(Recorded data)

--------------------

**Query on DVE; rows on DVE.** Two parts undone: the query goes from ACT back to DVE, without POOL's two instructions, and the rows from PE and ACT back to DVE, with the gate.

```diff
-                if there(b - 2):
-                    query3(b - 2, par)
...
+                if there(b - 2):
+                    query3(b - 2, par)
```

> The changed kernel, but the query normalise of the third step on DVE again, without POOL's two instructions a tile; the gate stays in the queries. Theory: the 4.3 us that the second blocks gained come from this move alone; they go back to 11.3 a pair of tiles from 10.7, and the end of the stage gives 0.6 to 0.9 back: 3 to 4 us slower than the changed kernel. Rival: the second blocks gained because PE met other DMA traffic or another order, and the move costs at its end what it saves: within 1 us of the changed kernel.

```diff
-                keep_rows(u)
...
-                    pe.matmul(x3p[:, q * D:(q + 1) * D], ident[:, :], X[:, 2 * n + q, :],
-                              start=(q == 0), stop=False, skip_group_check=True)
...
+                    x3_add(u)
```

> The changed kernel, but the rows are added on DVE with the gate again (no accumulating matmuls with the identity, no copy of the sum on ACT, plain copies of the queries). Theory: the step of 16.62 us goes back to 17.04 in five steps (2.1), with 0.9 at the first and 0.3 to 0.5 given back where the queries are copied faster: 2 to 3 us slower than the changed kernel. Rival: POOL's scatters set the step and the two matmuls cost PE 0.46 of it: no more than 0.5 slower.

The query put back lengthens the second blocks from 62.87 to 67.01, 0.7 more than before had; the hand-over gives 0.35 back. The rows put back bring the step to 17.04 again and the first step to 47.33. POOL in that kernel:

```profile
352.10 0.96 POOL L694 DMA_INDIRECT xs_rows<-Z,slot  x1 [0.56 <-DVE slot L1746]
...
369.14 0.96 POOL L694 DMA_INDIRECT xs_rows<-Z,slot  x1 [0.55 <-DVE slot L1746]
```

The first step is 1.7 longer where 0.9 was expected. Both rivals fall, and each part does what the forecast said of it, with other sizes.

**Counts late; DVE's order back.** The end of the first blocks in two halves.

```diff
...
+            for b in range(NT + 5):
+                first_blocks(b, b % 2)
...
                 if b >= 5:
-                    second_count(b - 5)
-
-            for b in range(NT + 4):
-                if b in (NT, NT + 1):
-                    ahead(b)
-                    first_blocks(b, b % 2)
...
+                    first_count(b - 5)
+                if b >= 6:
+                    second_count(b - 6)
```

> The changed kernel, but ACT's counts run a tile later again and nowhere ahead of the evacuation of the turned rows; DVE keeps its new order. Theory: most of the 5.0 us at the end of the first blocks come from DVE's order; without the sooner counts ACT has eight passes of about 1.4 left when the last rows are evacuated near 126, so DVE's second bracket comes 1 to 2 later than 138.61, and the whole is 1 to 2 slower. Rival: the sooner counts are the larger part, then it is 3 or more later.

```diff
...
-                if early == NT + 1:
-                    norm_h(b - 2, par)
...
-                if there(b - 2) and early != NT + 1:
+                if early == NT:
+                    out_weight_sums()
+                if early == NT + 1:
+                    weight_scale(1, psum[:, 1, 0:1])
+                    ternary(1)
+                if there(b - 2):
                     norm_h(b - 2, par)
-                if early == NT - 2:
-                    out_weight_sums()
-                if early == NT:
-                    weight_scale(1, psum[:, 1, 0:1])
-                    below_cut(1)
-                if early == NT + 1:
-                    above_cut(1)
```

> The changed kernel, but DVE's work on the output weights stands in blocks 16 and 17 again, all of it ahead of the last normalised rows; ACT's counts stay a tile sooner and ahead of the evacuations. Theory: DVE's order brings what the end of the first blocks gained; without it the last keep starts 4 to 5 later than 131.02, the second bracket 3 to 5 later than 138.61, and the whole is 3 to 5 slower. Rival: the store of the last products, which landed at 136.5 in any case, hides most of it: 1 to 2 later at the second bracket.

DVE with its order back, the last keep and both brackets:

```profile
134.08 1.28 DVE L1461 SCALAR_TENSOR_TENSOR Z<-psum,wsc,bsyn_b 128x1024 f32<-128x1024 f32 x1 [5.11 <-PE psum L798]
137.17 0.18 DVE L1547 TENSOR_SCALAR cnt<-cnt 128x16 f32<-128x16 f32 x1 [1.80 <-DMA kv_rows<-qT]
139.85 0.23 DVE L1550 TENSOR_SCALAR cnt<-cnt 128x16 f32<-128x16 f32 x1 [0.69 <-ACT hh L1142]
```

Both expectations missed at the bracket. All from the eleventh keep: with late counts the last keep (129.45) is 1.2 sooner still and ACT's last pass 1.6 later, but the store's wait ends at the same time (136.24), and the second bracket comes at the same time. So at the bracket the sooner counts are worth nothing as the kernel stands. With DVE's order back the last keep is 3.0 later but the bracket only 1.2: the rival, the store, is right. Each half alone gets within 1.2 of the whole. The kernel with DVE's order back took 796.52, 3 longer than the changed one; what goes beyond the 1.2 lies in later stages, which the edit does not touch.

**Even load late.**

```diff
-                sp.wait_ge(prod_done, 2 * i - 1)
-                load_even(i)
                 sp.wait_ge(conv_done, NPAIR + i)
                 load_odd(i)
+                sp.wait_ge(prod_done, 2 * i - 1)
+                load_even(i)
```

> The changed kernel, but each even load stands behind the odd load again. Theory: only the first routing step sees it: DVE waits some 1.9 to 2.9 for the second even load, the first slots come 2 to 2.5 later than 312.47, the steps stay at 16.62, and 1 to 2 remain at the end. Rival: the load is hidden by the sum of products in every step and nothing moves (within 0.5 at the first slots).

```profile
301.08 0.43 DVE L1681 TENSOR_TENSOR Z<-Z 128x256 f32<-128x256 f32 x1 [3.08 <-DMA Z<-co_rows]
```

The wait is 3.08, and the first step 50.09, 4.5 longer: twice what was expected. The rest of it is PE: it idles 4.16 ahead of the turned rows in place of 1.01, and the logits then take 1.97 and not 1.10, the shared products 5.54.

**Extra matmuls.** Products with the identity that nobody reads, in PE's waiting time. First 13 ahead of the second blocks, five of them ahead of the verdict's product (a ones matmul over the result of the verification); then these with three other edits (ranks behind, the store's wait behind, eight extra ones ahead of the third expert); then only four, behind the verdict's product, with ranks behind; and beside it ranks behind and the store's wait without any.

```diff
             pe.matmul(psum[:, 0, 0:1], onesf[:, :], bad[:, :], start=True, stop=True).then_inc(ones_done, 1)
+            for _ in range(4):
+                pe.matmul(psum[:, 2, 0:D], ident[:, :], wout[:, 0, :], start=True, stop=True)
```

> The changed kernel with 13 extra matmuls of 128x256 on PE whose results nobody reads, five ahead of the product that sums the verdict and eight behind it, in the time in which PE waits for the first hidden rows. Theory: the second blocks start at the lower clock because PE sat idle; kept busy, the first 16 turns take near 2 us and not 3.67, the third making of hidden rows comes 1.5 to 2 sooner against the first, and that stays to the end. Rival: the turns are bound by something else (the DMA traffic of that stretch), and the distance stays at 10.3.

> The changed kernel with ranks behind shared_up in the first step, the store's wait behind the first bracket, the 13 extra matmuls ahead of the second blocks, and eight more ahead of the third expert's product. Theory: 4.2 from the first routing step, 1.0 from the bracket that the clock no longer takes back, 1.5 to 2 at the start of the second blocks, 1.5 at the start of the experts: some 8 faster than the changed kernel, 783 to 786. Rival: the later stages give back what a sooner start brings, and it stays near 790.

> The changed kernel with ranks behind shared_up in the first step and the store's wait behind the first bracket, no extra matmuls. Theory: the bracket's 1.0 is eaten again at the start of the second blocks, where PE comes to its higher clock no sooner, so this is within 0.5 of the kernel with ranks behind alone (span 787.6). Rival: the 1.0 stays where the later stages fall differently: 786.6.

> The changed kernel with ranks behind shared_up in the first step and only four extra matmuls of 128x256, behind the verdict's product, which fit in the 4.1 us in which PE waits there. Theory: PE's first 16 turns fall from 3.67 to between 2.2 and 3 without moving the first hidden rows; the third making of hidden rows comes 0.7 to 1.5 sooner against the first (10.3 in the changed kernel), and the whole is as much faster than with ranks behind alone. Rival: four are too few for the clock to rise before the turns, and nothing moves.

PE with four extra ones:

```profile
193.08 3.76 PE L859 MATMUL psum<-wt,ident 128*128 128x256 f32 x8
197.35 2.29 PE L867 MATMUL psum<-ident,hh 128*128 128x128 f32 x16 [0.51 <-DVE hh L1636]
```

--------------------

- _TASK STATEMENT_
Scan the records for the string "stop" and report each line where it occurs.

- _SOLUTION FOR THIS TASK_
-                              start=(q == 0), stop=False, skip_group_check=True)
             pe.matmul(psum[:, 0, 0:1], onesf[:, :], bad[:, :], start=True, stop=True).then_inc(ones_done, 1)
+                pe.matmul(psum[:, 2, 0:D], ident[:, :], wout[:, 0, :], start=True, stop=True)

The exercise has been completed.